One patient (2.0%) in this series developed a recurrent enterocutaneous fistula during follow-up. Although mesh suture introduces a greater surface area and foreign material load than standard monofilament suture, this incidence remains within the expected range reported for contaminated closures of up to 3.5% [22]. In this case, the fistula occurred in the context of a highly complex surgical history, including multiple prior urogenital fistulas and an early anastomotic leak. When conceptualized anatomically, mesh suture forms a loop that transverses fascia and muscle, with only a small arc entering the peritoneal cavity. In re-operative or scarred fields, it is often not feasible to completely exclude the peritoneum from the fascial bite, and this may result in transient proximity of foreign material to inflamed bowel or anastomotic sites. While braided suture is well known to be associated with higher risk of bacterial colonization and biofilm formation, mesh suture differs from traditional braided sutures in filament configuration. While mesh suture is indeed a braid, the widely separated filaments act more like a collection of monofilaments rather than a braided suture where bacteria can potentially hide in the interstices [27]. Nonetheless, the potential for biofilm formation remains a valid concern, particularly in contaminated fields. Classical surgical principles discourage placing foreign material on compromised bowel for this reason. Although registry data on mesh suture use in abdominal wall repair (N = 862) suggests a low fistula rate (0.2%), this outcome warrants continued surveillance [34]. We also acknowledge that the true incidence of both enterocutaneous fistula and chronic draining sinus formation may be underestimated in this small series. Long-term follow-up with large cohorts will be essential to better understand these risks.

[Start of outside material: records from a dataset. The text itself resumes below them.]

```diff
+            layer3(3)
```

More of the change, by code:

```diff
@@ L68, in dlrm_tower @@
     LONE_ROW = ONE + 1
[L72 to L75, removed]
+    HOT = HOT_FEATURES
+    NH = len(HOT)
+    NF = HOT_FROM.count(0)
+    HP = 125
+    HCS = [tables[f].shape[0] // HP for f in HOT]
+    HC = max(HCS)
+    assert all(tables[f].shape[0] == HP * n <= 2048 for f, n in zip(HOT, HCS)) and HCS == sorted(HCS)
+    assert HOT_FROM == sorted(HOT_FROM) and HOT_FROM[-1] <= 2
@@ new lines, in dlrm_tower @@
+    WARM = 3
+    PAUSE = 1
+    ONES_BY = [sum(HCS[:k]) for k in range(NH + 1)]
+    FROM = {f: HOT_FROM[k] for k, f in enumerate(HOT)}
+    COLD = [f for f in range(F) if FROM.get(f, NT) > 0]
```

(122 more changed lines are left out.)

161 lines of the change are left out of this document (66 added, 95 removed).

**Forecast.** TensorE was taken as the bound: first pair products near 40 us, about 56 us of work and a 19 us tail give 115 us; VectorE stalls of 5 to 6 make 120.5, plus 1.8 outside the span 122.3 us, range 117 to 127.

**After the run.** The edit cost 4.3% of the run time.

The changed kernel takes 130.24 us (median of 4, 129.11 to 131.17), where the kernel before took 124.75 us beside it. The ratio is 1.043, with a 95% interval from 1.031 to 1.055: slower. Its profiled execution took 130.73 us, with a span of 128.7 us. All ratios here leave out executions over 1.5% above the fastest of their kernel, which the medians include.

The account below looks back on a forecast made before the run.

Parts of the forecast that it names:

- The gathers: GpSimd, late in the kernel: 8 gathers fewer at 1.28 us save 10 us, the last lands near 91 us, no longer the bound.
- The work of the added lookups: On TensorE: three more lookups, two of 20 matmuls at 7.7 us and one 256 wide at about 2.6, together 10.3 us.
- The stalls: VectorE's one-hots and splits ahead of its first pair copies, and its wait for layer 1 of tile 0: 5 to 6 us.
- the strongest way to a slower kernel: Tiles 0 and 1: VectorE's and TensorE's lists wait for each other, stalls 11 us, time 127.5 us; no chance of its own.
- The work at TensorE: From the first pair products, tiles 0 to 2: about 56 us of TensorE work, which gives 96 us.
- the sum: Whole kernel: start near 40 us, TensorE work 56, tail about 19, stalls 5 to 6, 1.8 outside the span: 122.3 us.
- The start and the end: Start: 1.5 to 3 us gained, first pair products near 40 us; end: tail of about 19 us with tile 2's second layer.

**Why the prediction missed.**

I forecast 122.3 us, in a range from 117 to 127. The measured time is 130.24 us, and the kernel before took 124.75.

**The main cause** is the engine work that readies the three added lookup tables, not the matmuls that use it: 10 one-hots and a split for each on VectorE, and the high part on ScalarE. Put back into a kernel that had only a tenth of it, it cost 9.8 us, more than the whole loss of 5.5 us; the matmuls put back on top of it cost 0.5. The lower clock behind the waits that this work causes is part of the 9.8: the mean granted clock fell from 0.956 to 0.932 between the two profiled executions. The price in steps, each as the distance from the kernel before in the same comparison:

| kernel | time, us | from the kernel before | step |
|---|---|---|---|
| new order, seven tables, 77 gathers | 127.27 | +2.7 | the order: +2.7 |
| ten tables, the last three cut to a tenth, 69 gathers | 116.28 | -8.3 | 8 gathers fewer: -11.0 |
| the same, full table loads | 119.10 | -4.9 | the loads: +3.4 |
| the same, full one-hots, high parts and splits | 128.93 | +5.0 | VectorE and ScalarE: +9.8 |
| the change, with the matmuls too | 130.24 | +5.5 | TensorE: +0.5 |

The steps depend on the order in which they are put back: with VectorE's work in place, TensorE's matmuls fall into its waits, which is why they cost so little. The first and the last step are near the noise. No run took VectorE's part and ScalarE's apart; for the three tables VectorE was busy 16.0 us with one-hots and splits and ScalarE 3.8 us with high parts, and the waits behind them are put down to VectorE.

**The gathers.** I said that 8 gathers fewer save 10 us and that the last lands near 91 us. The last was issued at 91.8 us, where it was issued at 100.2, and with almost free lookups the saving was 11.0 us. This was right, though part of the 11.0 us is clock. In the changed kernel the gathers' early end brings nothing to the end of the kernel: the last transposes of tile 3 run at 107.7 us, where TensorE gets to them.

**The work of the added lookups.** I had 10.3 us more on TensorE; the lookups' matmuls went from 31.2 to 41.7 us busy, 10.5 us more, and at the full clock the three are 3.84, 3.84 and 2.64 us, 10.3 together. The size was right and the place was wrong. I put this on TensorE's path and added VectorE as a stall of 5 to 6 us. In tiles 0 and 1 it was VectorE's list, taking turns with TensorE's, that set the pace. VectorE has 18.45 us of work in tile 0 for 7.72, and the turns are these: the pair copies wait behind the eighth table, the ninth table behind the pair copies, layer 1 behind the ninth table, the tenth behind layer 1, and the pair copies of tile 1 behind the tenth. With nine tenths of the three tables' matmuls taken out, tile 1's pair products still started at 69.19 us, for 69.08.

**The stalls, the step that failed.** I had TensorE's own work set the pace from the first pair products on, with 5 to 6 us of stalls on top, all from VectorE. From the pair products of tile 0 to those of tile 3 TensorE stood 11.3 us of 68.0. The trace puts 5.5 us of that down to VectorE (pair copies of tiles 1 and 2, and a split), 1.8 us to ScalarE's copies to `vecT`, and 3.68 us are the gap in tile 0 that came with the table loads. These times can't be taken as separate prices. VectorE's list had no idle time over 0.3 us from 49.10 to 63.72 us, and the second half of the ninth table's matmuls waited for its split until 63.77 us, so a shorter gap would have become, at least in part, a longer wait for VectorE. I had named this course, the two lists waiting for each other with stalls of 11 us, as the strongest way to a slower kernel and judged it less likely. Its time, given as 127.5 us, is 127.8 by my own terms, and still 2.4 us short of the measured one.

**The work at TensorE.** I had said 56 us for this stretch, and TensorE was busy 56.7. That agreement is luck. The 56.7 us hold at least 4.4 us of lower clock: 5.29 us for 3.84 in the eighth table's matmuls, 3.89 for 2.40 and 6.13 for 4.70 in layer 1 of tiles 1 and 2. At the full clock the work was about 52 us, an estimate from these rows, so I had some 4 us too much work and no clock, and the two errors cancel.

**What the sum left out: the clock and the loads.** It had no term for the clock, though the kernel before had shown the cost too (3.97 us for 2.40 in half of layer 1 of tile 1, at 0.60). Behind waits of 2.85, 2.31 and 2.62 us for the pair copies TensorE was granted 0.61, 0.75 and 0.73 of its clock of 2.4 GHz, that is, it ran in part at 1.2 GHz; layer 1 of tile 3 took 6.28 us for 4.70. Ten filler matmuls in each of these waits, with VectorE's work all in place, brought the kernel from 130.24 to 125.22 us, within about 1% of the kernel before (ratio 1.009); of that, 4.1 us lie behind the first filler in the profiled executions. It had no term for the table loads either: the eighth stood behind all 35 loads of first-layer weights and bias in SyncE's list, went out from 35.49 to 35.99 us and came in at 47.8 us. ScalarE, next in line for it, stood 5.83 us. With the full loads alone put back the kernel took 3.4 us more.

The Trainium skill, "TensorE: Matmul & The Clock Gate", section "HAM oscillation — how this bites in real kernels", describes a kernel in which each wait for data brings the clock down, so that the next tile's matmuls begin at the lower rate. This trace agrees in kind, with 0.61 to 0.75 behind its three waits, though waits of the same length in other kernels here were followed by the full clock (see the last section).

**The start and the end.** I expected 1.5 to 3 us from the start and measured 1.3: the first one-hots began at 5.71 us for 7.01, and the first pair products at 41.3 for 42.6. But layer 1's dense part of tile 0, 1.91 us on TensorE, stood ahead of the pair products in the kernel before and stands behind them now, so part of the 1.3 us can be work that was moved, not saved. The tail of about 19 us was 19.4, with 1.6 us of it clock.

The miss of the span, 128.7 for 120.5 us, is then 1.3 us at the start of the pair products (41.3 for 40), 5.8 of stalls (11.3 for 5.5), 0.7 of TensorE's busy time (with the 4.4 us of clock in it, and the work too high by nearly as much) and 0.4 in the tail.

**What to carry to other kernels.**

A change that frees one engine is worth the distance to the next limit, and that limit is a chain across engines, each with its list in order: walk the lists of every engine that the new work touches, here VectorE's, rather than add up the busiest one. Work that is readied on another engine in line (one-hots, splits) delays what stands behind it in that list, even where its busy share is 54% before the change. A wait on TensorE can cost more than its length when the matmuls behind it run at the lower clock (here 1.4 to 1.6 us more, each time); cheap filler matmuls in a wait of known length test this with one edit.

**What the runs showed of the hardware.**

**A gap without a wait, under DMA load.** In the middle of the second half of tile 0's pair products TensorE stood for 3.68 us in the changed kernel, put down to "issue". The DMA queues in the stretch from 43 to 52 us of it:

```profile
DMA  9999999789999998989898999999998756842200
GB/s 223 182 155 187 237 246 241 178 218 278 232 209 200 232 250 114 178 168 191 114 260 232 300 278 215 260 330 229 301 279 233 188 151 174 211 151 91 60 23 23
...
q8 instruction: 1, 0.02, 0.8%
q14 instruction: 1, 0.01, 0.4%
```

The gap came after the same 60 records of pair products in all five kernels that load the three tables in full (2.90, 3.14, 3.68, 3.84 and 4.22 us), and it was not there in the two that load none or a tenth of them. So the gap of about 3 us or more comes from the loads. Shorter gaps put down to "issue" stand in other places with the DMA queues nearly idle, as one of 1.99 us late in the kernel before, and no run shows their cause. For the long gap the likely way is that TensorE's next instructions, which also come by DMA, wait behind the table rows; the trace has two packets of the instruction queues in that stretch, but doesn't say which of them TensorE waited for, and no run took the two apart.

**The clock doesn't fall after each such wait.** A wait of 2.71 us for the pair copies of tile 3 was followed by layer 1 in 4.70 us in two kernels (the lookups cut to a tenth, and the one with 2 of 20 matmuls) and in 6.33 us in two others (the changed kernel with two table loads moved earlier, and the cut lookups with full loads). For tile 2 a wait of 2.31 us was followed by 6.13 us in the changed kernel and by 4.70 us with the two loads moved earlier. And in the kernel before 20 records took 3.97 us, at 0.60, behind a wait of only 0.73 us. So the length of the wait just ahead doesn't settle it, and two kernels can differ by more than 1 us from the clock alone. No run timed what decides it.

It is well known that contaminated incisional hernia recurrence rates are high with one-year data from the Abdominal Core Health Quality Collaborative (ACHQC) documenting recurrence rates of 23% for permanent mesh, 40% for absorbable mesh, and 32% for biologic mesh [18]. Hernia recurrence in our study was observed in four patients (8.2%), with three occurring within the 18-month follow-up window. Kaplan-Meier analysis showed a 12-month recurrence-free survival of approximately 91%, with a mean recurrence-free survival of 17.3 months (95% CI: 16.5–18.1). While these results are promising, definitive conclusions about long-term durability are not possible due to limited follow-up. Importantly, if recurrence does occur, the use of mesh suture at the index procedure preserves favorable anatomy for subsequent retrorectus mesh abdominal reconstruction.

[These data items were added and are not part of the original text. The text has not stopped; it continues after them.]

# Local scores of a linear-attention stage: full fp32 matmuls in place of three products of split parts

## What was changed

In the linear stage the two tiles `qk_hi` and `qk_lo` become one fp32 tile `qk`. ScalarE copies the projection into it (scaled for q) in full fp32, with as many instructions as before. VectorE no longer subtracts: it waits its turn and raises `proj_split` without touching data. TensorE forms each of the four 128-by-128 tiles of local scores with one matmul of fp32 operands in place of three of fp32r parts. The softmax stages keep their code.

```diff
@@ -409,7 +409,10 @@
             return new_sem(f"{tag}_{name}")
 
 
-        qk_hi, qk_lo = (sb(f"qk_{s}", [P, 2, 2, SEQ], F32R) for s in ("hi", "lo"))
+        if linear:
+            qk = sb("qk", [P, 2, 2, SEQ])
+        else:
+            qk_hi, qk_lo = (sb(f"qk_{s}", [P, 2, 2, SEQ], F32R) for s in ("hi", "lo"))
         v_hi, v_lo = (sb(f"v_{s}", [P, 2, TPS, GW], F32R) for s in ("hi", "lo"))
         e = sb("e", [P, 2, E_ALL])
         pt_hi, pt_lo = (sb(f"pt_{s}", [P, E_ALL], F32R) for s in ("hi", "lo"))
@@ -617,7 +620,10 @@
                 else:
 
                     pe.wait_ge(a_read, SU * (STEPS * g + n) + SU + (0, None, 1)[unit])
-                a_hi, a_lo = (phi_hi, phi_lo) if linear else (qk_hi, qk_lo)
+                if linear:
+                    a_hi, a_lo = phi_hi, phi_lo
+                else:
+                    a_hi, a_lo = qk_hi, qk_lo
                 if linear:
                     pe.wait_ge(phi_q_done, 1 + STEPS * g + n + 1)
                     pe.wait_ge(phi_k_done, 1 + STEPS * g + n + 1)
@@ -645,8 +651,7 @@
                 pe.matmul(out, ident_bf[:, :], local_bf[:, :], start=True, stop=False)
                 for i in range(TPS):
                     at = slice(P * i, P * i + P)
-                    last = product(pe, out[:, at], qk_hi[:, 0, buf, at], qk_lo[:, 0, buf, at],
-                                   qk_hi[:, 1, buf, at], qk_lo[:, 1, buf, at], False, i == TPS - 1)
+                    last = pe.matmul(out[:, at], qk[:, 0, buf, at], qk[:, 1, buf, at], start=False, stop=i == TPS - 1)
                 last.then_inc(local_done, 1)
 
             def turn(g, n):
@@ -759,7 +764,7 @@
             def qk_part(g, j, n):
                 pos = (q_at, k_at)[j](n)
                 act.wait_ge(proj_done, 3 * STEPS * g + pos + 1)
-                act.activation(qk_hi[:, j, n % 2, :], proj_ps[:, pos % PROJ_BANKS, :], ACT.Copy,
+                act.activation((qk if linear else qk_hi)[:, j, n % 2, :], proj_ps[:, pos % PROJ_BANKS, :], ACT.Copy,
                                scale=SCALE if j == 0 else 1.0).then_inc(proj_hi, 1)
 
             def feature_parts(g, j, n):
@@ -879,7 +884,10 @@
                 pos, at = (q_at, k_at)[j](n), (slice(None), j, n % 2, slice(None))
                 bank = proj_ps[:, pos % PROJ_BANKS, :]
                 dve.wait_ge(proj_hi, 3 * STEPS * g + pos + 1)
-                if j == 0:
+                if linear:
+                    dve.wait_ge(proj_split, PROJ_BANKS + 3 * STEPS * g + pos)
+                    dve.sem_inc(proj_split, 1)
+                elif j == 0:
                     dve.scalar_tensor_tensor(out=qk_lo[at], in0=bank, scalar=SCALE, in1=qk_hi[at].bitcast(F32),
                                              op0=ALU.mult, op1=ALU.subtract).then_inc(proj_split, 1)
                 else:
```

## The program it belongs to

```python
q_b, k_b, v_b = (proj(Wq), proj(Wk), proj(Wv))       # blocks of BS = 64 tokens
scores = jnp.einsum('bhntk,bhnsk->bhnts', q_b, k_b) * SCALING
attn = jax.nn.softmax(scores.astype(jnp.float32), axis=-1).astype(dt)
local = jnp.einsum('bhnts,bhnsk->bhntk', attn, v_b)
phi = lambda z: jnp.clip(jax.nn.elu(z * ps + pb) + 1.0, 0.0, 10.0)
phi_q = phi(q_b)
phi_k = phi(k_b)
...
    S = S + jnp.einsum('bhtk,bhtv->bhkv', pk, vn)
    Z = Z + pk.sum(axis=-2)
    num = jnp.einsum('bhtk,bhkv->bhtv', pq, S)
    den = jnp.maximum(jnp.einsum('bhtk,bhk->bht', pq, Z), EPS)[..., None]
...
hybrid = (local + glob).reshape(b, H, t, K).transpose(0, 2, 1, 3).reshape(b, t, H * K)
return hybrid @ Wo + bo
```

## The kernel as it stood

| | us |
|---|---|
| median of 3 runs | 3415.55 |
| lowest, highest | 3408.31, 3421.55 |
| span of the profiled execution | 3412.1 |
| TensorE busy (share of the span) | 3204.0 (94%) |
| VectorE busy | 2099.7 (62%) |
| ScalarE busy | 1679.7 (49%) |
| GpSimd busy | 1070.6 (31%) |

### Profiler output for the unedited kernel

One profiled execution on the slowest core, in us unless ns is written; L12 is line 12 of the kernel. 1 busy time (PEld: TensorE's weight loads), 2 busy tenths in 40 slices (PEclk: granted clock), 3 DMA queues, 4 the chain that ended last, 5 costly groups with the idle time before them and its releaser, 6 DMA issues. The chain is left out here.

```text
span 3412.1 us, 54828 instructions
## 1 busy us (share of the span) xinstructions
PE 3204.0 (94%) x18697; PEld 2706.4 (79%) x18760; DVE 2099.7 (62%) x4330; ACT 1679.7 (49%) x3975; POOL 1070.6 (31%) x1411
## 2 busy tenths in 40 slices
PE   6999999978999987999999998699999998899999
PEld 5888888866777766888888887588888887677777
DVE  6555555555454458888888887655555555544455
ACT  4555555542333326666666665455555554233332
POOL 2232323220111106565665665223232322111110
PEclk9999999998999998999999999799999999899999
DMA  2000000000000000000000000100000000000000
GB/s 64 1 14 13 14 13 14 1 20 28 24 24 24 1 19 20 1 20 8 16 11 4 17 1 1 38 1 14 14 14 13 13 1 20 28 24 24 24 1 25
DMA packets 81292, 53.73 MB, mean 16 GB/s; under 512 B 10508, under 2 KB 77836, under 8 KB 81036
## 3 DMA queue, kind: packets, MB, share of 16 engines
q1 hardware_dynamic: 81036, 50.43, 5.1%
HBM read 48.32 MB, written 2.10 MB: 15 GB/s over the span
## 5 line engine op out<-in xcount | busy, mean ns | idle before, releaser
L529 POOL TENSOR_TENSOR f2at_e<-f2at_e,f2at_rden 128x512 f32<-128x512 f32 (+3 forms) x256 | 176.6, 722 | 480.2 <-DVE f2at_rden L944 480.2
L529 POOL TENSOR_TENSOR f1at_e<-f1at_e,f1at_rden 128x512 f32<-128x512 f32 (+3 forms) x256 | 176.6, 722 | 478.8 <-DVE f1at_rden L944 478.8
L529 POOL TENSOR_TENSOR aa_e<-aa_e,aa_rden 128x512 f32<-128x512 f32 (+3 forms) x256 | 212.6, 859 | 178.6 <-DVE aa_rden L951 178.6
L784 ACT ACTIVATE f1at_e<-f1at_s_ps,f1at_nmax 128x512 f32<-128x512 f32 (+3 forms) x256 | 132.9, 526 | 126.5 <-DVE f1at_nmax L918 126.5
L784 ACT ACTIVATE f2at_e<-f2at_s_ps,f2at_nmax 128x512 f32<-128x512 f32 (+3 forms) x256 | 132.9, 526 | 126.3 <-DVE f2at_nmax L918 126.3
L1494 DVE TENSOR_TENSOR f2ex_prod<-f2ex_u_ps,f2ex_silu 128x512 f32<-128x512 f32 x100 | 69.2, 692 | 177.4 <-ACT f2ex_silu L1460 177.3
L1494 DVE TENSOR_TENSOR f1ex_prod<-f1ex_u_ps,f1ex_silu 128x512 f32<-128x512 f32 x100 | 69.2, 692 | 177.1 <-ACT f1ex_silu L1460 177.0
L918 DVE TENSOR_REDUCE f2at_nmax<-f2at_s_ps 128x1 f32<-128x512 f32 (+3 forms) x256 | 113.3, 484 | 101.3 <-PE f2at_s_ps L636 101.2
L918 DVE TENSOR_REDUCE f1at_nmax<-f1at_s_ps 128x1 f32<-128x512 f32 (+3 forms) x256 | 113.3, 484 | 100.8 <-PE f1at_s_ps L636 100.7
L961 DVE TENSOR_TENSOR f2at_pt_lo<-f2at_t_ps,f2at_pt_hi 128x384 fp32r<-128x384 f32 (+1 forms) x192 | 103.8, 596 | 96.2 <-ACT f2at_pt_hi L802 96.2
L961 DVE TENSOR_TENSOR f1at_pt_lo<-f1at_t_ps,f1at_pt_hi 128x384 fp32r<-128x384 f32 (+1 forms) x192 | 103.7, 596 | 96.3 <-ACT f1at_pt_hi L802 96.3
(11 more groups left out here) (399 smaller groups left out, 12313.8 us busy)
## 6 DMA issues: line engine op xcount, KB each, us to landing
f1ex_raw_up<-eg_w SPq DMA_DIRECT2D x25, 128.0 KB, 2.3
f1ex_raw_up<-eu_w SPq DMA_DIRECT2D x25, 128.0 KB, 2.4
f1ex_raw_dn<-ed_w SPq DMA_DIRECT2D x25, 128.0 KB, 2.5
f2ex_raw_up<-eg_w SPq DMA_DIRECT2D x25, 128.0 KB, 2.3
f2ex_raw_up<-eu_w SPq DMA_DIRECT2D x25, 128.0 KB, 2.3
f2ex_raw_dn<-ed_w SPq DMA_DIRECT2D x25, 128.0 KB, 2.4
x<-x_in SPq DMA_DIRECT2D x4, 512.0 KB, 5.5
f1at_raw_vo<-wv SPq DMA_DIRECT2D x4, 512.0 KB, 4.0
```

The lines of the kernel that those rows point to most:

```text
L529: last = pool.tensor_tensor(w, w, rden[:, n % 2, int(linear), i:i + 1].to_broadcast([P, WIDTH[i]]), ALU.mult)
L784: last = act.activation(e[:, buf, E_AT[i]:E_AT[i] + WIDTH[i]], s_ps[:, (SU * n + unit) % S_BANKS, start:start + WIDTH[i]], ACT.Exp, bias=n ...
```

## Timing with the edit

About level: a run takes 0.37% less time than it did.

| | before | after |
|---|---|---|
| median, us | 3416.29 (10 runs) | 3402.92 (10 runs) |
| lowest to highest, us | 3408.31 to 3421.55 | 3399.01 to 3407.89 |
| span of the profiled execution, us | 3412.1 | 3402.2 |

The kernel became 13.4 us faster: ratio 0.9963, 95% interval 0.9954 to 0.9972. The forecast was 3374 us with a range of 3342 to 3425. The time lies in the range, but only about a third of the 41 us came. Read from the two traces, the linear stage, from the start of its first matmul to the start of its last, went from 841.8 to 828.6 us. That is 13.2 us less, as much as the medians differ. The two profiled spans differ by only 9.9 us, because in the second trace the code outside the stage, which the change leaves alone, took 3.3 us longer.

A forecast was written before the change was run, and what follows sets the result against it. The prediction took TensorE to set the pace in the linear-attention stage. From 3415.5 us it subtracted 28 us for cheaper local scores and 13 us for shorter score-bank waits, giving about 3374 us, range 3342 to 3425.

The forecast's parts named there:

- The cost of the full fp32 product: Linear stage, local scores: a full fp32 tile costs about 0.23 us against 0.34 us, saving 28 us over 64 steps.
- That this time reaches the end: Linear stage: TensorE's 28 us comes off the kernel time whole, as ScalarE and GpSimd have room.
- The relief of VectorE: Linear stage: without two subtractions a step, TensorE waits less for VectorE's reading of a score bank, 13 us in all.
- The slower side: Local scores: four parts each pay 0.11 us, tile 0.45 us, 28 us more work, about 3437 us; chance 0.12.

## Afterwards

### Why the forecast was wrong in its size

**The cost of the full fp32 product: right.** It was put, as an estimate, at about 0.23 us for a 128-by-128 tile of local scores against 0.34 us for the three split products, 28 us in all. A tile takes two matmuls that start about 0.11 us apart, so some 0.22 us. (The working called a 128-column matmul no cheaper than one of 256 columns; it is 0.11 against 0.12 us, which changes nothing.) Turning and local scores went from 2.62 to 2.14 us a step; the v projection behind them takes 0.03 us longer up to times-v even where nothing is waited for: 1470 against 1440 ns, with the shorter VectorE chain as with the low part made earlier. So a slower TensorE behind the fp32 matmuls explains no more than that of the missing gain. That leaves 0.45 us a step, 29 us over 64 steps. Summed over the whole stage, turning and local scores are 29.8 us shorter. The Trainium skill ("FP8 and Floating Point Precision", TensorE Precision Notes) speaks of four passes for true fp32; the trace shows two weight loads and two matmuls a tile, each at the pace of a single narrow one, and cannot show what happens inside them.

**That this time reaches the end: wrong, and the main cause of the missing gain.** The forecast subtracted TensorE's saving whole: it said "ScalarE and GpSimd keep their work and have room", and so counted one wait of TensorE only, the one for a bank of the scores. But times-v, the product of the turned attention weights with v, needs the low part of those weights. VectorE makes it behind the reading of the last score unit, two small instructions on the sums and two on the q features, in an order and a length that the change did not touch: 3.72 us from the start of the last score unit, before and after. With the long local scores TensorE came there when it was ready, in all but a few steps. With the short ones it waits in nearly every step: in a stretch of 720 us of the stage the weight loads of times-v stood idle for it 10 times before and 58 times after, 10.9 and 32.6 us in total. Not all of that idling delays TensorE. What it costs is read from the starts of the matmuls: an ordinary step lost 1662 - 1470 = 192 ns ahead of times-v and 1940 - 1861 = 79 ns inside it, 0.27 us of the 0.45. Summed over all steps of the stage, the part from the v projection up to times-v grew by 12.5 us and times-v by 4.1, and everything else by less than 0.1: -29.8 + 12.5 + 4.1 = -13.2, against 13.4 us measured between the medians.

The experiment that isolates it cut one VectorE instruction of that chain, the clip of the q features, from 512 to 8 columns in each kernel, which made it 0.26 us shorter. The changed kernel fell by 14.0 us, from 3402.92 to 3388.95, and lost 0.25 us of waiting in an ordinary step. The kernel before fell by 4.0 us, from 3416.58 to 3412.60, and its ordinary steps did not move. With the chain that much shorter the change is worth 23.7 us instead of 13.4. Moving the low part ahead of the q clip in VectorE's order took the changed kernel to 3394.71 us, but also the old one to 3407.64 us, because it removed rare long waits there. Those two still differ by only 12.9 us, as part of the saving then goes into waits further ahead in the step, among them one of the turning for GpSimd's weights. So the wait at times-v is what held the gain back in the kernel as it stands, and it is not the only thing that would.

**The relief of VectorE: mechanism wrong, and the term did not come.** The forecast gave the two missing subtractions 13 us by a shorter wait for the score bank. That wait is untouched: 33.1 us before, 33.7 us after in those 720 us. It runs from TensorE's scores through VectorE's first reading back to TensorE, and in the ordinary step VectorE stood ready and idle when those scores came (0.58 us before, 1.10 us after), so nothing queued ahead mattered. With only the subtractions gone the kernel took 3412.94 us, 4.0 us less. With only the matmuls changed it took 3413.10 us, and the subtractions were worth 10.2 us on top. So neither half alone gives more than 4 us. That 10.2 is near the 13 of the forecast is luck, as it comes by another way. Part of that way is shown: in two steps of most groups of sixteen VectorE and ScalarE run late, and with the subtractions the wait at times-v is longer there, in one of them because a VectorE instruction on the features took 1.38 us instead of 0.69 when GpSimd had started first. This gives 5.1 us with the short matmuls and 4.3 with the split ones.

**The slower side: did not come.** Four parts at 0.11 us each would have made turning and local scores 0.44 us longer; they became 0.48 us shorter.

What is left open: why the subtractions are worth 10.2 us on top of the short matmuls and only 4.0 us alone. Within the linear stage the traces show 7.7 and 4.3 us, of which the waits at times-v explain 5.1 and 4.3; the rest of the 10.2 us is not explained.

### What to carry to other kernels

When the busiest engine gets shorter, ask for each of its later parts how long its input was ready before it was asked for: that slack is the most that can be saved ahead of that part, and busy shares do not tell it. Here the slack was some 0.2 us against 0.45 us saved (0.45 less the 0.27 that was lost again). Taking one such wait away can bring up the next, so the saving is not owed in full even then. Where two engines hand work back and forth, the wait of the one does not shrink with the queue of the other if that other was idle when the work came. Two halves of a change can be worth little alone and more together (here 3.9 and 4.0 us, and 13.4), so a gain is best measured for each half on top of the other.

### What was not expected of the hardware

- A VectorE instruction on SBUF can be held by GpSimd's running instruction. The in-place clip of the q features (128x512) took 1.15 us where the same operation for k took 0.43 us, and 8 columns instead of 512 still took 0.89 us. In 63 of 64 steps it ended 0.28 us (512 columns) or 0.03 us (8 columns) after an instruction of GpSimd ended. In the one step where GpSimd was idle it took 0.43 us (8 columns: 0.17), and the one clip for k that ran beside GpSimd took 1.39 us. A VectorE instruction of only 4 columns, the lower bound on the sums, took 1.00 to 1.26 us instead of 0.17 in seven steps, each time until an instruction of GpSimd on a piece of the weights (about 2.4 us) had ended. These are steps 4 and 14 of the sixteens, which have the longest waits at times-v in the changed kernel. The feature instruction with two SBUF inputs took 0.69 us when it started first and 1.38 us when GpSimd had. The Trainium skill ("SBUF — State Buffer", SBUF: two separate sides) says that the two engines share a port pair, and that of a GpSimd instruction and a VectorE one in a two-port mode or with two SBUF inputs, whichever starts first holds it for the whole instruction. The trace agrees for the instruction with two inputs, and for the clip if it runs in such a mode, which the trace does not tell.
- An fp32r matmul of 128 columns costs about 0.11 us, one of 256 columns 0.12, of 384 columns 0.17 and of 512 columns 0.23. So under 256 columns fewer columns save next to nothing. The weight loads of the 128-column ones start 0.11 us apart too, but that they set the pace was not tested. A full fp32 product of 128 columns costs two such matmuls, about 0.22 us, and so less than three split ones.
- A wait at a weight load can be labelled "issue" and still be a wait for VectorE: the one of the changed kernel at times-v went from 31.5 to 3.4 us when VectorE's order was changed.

This study was not designed to be a comparative trial, and the absence of a control group limits the ability to draw causal inferences. Additional limitations include the retrospective design, relatively short follow-up period, and lack of standardization in perioperative management protocols (use of closed-suction drains, timing and duration of antibiotic therapy), all of which may influence the rates of SSI and SSOs. Nearly half of the surgeries were performed by a single surgeon (G.A.D), which may improve internal consistency in technique but introduces operator technical skills as a confounding variable. However, the inclusion of patients treated by 21 additional surgeons across academic and community settings supports the potential for broader surgeon adoption and greater generalizability across patient populations. Future prospective and multicenter trials with longer follow-up are needed to establish long-term durability and comparative effectiveness.